▶ _Task item_:
Transcribe the data. Leave out nothing.

▶ _Data for processing_:
★ ★ ★

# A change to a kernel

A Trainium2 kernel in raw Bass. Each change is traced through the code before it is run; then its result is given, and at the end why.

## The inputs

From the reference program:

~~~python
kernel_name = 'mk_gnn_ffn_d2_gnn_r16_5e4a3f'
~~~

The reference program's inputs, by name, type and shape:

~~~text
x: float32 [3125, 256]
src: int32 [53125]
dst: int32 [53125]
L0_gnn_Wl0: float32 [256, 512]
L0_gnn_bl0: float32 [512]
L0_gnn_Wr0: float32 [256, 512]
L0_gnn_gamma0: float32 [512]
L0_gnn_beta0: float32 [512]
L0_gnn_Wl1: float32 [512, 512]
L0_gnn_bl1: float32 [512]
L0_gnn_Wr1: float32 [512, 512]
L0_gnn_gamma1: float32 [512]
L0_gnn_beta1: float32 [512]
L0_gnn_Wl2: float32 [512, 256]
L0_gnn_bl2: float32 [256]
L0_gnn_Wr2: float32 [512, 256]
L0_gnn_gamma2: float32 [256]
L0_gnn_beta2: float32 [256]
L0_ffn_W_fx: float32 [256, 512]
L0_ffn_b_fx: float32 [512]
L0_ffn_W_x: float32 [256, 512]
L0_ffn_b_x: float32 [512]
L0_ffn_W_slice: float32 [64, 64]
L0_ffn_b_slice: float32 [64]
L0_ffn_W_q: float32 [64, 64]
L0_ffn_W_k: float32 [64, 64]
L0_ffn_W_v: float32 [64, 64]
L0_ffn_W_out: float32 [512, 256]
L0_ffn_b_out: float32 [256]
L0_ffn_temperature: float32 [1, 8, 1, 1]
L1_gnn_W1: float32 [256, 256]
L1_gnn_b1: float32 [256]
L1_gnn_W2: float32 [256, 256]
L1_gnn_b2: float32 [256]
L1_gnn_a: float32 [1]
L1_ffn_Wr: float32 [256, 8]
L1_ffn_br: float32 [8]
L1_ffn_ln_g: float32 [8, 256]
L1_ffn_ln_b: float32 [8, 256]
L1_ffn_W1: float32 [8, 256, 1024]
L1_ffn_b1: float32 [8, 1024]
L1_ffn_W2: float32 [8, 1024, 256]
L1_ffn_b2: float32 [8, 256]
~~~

★ ★ ★

▶ _Response to the task_:
# A change to a kernel

A Trainium2 kernel in raw Bass. Each change is traced through the code before it is run; then its result is given, and at the end why.

## The inputs

From the reference program:

~~~python
kernel_name = 'mk_gnn_ffn_d2_gnn_r16_5e4a3f'
~~~

The reference program's inputs, by name, type and shape:

~~~text
x: float32 [3125, 256]
src: int32 [53125]
dst: int32 [53125]
L0_gnn_Wl0: float32 [256, 512]
L0_gnn_bl0: float32 [512]
L0_gnn_Wr0: float32 [256, 512]
L0_gnn_gamma0: float32 [512]
L0_gnn_beta0: float32 [512]
L0_gnn_Wl1: float32 [512, 512]
L0_gnn_bl1: float32 [512]
L0_gnn_Wr1: float32 [512, 512]
L0_gnn_gamma1: float32 [512]
L0_gnn_beta1: float32 [512]
L0_gnn_Wl2: float32 [512, 256]
L0_gnn_bl2: float32 [256]
L0_gnn_Wr2: float32 [512, 256]
L0_gnn_gamma2: float32 [256]
L0_gnn_beta2: float32 [256]
L0_ffn_W_fx: float32 [256, 512]
L0_ffn_b_fx: float32 [512]
L0_ffn_W_x: float32 [256, 512]
L0_ffn_b_x: float32 [512]
L0_ffn_W_slice: float32 [64, 64]
L0_ffn_b_slice: float32 [64]
L0_ffn_W_q: float32 [64, 64]
L0_ffn_W_k: float32 [64, 64]
L0_ffn_W_v: float32 [64, 64]
L0_ffn_W_out: float32 [512, 256]
L0_ffn_b_out: float32 [256]
L0_ffn_temperature: float32 [1, 8, 1, 1]
L1_gnn_W1: float32 [256, 256]
L1_gnn_b1: float32 [256]
L1_gnn_W2: float32 [256, 256]
L1_gnn_b2: float32 [256]
L1_gnn_a: float32 [1]
L1_ffn_Wr: float32 [256, 8]
L1_ffn_br: float32 [8]
L1_ffn_ln_g: float32 [8, 256]
L1_ffn_ln_b: float32 [8, 256]
L1_ffn_W1: float32 [8, 256, 1024]
L1_ffn_b1: float32 [8, 1024]
L1_ffn_W2: float32 [8, 1024, 256]
L1_ffn_b2: float32 [8, 256]
~~~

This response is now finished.